Isn't this display amazing? And this is only part of it!
These items were donated by the woman who lived across the street from the Roebke house The entire room was of Evelyn's work.
December 26, the day we stopped by, they had three demonstrators in: a spinner, a weaver and a quilter.
This is Marty Mavrovich, spinning llama fiber as sock yarn. She likes to use as much local fiber to spin with as she can. She didn't buy her spinning wheel new but thinks it's either German or Canadian made. She made this look easy, but somehow I think that's because she's been doing it awhile.
This is Barbara Beyer weaving on her 8 shaft table loom. It can be converted to a floor loom if she needs it to be. This loom is from New Zealand. She was working on a tunic/vest similar to the one in the magazine behind her (which I didn't take a picture of...).
Here is Donna Tudor hand-quilting a baby blanket. She likes to keep one or two on hand for new arrivals as they take a little while to finish. Her work is lovely. I hardly sew at all but I can appreciate the skill that it takes to do this.
These ladies were fun to talk to. It's not often I get to talk to people who enjoy their craft like this, even though each of us had a different one. But I'm such a bad reporter that I forgot to ask where they were from!
I even got to take out my shuttles and sat with them for awhile.
Somehow I don't think I'd pass as a Victorian lady, do you? I very much enjoyed my visit with these ladies and Margaret Utes.
I'm not sure if you can tell, but we were in the kitchen of the house. Miss Doris Roebke lived in the house after her parents so it was modernized as all lived-in house are sure to be. It was interesting to see some of the older furniture next to the older.
Upstairs the bedrooms were also decked out in Victorian style.
This room was done up as a child's room.
In the hall upstairs there was a display of embroidery. Lovely pillowcases here. On one of the beds there was an cover/quilt with a lot of embroidery, also.

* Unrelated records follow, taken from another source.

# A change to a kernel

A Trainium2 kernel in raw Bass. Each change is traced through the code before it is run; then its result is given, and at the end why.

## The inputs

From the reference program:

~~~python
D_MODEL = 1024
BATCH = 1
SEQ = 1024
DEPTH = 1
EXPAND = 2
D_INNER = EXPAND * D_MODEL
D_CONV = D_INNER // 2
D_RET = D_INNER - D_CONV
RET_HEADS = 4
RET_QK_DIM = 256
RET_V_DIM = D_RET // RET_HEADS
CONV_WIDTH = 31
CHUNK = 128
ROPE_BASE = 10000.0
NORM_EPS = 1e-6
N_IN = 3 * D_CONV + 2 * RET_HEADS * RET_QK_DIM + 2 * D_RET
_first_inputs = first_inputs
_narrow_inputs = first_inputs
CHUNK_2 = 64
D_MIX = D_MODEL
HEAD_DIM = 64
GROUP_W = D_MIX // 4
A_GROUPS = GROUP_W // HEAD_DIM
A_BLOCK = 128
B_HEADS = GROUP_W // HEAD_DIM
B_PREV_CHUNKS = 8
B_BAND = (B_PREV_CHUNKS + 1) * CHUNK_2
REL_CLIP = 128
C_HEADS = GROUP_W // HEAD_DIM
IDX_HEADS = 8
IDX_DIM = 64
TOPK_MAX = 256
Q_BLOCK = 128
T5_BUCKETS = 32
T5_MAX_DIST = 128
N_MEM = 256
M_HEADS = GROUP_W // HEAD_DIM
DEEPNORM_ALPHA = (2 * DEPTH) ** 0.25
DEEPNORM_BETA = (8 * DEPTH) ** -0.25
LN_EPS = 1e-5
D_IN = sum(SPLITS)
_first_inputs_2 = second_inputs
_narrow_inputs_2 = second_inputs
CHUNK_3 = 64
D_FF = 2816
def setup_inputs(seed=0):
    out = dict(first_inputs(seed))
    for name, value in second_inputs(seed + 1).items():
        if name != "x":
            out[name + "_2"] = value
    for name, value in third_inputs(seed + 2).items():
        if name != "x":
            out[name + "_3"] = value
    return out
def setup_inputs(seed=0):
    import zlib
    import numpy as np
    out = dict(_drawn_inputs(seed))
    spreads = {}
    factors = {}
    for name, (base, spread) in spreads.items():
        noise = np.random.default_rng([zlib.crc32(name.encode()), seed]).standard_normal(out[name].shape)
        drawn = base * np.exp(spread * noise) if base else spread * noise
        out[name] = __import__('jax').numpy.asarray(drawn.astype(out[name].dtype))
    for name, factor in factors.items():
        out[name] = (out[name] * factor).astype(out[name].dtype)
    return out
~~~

These lovely creations were the graduation dresses of the three Roebke daughters. Can you imagine wearing one of these? Just wearing one of these would make you want to act like a lady.
I put a lot of pictures in today but there is so much more there to see. On another of our trips to or from Omaha we'll have to stop in again.
Today for Tatting Tea Tuesday I tried Candy Cane Lane tea, made with peppermint. It is yummy! Didn't get much time to tat today, but it's not over yet.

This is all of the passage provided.